Said receiving area (1) communicates with a first sieving area (2) comprising first sieving means intended to divide said refractory material in at least two fractions, of which a coarse fraction and a fine fraction, on the basis of the size of said material.

There is further provided a second sieving area (21) comprising second sieving means intended to divide said fine fraction into at least two further sub-fractions (A, B, C) on the basis of size.

Claims

1. A plant for recovering spent refractory material in steel plants, comprising at least one receiving area (1) for said refractory material, at least one material sieving area (2), at least one magnetic separation area (3) and at least one sorting area (4), wherein said receiving area (1) communicates with a first sieving area (2) comprising first sieving means for dividing said refractory material in to at least two fractions, which at least two fractions comprise a coarse fraction and a fine fraction, on the basis of size of said refractory material, a second sieving area (21) provided, which second sieving area (21) comprises a second sieving means for dividing said fine fraction into at least two sub-fractions (A, B, C) on the basis of size.

2. The plant according to claim 1, wherein said receiving area (1) communicates with the first sieving area (2), which first sieving area (2) communicates with at least one material magnetic separation area (3), a first transfer means is provided for transporting said coarse fraction to said sorting area (4), and a second transfer means is provided for transporting said fine fraction to said second sieving area (21).

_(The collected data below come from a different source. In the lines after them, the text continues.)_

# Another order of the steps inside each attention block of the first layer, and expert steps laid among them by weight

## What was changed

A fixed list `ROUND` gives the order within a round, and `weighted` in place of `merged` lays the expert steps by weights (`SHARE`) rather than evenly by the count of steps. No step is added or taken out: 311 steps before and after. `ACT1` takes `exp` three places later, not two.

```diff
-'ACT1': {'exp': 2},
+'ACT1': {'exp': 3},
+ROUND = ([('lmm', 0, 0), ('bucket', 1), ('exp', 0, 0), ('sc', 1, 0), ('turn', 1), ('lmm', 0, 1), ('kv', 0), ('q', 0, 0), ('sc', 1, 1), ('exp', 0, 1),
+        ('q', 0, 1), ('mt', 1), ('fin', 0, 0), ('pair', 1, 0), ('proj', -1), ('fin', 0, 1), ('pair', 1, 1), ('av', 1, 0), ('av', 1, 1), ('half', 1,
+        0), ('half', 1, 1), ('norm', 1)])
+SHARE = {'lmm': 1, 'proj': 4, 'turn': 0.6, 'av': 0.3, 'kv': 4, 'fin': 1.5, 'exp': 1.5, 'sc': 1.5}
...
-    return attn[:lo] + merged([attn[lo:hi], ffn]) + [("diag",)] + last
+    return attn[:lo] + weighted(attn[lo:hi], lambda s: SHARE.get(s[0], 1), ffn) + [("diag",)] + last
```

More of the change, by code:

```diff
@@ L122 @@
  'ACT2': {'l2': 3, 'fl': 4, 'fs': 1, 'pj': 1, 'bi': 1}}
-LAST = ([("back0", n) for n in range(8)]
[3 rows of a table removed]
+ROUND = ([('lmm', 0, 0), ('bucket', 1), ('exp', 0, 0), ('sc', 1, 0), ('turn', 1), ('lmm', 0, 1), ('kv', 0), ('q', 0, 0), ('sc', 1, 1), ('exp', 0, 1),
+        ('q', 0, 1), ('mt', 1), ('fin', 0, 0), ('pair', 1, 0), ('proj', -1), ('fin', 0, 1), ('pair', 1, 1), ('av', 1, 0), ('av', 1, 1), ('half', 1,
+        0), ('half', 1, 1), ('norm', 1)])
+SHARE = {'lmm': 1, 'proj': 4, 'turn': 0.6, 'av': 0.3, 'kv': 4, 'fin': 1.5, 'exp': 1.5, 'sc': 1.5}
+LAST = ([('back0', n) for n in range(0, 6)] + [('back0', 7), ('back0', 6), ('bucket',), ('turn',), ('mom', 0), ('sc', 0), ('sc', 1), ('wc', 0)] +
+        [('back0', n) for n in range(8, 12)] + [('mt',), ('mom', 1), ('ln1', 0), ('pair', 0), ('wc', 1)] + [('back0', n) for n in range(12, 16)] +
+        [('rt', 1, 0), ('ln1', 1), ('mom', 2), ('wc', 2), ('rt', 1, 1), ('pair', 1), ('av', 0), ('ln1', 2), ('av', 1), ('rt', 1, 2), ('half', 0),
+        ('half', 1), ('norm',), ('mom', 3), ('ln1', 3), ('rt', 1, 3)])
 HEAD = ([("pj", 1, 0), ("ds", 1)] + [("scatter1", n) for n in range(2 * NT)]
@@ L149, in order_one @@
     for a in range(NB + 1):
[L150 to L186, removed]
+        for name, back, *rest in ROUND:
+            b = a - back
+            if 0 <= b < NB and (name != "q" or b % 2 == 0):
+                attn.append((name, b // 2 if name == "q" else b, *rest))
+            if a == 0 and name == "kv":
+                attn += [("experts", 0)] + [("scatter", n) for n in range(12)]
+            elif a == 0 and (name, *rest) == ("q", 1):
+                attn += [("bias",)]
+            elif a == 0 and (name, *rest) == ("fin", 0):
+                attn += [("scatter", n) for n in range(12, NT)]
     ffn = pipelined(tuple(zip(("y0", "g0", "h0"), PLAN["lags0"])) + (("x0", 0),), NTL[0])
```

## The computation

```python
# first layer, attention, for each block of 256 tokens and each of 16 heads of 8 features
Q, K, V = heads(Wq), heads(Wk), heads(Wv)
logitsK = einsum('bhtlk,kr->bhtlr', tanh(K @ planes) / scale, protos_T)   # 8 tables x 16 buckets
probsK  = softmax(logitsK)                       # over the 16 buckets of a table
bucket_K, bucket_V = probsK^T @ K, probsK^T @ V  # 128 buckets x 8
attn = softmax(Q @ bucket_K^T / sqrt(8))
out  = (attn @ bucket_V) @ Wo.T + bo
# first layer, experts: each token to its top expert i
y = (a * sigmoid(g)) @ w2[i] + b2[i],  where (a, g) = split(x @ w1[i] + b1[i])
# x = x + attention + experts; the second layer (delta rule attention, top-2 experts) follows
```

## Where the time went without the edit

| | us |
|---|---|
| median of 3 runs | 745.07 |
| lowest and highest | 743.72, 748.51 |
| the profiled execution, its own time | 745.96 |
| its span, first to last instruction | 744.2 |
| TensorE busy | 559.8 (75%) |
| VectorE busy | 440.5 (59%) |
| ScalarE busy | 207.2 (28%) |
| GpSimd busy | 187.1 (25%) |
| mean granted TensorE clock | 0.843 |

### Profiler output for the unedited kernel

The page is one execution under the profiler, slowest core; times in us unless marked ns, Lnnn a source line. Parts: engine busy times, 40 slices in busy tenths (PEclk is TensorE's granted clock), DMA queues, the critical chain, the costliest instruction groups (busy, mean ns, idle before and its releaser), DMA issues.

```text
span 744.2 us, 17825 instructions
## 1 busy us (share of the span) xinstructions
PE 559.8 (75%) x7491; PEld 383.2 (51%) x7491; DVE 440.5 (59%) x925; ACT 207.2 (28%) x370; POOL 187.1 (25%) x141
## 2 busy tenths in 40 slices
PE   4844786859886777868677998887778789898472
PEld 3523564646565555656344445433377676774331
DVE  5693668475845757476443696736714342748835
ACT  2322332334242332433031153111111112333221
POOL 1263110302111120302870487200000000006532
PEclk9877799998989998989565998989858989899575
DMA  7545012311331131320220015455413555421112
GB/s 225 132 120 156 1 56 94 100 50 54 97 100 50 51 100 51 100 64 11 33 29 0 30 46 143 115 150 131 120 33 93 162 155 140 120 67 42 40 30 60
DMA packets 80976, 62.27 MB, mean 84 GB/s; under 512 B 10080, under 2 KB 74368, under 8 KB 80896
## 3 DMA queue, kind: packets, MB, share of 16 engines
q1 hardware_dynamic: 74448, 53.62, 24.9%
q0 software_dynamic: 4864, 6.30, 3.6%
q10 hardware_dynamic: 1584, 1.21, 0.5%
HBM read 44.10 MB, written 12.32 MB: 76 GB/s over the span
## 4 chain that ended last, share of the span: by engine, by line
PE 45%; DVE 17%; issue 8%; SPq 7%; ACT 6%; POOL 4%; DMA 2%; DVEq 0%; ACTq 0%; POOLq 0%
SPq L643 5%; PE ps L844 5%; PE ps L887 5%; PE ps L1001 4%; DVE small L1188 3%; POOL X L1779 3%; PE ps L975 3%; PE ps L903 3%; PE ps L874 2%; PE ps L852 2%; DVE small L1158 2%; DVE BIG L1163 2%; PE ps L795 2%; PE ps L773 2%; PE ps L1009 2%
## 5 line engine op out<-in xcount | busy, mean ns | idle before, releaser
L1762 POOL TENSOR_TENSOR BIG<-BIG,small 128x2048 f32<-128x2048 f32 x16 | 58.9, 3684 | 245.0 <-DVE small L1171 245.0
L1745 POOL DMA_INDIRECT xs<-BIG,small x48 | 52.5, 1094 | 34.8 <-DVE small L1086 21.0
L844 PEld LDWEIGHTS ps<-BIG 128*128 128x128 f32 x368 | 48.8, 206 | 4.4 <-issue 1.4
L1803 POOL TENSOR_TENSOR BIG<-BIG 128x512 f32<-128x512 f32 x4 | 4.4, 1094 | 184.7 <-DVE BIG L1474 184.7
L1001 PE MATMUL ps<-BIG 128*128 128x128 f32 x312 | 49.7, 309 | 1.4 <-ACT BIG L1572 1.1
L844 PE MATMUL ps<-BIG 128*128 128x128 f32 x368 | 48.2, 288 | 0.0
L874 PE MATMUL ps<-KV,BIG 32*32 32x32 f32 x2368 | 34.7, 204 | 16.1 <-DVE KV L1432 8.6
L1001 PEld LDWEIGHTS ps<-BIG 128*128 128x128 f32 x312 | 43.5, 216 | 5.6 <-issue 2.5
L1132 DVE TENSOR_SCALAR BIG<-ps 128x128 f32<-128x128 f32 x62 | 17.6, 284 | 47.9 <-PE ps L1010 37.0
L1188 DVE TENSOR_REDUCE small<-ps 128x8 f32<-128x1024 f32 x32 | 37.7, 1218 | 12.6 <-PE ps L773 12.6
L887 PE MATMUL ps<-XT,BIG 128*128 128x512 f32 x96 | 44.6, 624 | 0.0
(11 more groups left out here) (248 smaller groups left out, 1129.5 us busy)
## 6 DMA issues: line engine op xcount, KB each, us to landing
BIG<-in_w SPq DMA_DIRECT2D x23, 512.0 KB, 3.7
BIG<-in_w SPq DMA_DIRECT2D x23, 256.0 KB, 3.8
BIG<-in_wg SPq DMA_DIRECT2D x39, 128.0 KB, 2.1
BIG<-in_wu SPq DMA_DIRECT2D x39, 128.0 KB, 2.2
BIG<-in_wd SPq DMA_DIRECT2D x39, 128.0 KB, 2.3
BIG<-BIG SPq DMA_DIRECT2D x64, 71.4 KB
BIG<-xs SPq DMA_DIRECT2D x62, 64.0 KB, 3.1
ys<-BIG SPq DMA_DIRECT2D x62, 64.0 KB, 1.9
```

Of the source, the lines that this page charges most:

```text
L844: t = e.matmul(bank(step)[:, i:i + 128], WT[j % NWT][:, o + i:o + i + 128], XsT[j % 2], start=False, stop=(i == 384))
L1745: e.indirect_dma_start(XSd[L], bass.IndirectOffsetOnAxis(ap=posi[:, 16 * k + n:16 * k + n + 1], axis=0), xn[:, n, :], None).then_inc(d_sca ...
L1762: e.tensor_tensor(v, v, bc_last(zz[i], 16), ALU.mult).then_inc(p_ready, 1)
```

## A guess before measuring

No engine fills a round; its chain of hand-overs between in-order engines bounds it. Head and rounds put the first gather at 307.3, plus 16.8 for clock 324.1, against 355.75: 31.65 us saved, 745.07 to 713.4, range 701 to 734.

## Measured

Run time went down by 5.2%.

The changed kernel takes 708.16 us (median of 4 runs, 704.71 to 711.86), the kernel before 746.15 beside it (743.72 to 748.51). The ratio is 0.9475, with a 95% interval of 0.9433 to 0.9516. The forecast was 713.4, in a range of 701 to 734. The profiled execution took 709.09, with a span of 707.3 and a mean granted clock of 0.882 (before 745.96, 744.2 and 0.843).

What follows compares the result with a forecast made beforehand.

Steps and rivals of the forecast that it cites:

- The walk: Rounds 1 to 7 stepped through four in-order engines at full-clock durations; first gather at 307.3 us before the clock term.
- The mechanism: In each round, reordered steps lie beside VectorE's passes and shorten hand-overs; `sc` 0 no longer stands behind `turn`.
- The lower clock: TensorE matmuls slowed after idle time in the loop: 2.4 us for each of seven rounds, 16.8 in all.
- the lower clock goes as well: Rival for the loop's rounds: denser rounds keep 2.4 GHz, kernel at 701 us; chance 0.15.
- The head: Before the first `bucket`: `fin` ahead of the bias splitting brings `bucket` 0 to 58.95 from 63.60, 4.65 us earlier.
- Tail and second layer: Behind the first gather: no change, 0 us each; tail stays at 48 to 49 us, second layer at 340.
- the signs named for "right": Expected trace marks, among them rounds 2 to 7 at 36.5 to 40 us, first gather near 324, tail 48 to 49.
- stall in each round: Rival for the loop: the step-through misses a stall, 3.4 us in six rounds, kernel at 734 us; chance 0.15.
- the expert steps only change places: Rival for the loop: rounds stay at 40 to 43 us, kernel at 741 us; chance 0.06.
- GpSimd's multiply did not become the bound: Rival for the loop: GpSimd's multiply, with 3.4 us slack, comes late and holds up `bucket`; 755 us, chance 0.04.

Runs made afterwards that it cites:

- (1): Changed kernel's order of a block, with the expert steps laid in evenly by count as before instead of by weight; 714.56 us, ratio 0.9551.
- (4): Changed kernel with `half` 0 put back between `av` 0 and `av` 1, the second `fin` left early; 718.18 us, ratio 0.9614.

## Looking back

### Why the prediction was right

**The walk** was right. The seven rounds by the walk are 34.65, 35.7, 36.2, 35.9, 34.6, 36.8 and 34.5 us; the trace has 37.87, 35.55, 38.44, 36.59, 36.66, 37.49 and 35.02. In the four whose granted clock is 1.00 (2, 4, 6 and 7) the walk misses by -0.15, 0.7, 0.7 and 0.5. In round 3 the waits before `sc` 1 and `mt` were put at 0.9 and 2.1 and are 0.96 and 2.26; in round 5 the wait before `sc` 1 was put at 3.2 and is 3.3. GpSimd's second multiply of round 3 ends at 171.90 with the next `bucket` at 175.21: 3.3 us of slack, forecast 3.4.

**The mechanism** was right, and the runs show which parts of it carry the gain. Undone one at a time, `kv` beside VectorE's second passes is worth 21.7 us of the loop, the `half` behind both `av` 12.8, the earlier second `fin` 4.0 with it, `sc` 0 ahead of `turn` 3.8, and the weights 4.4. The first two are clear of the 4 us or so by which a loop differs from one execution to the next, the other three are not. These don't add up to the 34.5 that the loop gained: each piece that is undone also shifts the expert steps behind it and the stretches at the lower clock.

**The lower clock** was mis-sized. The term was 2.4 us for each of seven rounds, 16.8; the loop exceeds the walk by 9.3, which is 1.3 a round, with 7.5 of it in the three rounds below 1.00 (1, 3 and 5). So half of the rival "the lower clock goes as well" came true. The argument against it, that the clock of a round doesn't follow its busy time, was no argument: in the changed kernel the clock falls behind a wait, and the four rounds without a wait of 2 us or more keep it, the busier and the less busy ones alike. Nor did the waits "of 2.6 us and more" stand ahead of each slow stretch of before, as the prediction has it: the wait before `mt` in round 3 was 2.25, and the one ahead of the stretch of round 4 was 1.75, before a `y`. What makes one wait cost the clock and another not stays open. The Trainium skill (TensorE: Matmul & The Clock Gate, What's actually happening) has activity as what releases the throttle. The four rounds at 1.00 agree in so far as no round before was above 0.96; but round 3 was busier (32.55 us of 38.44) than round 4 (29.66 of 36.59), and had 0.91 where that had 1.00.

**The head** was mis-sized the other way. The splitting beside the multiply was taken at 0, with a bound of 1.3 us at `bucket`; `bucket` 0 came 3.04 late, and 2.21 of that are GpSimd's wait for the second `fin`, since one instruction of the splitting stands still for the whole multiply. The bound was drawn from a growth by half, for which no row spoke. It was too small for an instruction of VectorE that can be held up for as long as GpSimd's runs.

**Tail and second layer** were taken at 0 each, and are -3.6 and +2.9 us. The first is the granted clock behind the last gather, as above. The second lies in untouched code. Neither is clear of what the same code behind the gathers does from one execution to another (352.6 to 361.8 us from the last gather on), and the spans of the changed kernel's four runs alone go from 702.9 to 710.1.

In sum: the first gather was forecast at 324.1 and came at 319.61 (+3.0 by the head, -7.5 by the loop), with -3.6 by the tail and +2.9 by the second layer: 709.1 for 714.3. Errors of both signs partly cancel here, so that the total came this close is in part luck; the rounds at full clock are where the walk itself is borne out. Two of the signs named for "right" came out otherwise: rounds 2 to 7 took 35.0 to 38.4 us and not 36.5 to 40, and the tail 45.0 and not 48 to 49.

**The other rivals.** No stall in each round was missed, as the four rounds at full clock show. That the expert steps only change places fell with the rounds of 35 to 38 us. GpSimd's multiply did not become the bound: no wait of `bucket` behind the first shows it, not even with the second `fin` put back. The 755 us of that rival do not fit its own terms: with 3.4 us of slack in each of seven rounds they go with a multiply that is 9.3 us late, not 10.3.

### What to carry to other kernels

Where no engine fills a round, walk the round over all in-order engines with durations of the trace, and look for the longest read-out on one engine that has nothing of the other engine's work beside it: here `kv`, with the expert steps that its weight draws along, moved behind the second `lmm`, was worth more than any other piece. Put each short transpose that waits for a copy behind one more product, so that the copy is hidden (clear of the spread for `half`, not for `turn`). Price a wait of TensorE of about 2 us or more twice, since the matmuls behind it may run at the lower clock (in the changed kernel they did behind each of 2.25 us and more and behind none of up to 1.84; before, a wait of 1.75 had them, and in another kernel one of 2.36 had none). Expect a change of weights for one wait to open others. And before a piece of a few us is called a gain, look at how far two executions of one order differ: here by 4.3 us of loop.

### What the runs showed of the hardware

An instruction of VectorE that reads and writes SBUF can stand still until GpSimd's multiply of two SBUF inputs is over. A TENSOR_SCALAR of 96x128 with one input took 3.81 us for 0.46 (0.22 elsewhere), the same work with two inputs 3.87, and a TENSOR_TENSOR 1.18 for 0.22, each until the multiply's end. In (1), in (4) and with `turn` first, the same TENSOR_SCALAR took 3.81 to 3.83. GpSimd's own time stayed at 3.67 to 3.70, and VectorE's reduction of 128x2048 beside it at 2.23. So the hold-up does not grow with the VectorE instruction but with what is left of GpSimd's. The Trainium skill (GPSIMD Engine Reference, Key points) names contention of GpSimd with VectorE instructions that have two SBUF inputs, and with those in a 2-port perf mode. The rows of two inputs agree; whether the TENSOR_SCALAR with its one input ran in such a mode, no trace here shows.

3. A method for recovering spent refractory material in steel plants, comprising the following steps: a) receiving the refractory material (1), b) sieving (2, 21) and separating (3) the refractory material, c) collecting the refractory material, wherein step b) comprises the following sub-steps: b1) first sieving (2) of the refractory material into at least two fractions on the basis of a first specific threshold size value, so as to identify a fine fraction and a coarse fraction, b2) magnetic separation (3) of the fine fraction, b3) magnetic separation (3) of the coarse fraction, b4) second sieving (21) of the fine fraction into at least two sub-fractions (A, B, C) on the basis of a second specific threshold size value.

4. The method according to claim 3, wherein step b4) comprises dividing the fine fraction into three different sub-fractions (A, B, C), on the basis of two second threshold size values.

5. The method according to claim 3, comprising an initial step before step a), said initial step comprising sorting (10) the spent refractory material according to origin of said material.

6. The method according to claim 4, comprising a step b5), following step b4), said step b5) comprising identifying the two sub-fractions (B, C) with greater size, a step b6) comprising a nonmagnetic separation (31) of the sub-fractions with greater size (B, C), so as to separate nonmagnetic metal parts with respect to fine parts.

7. The method according to claim 6, wherein the fine parts are used for production of granulate materials.

8. The method according to claim 3, wherein step b3) comprises separating the coarse fraction into at least one magnetic metal part, at least one nonmagnetic metal part and at least one refractory part.

9. The method according to claim 3, wherein said coarse fraction is at least partially divided into small granules.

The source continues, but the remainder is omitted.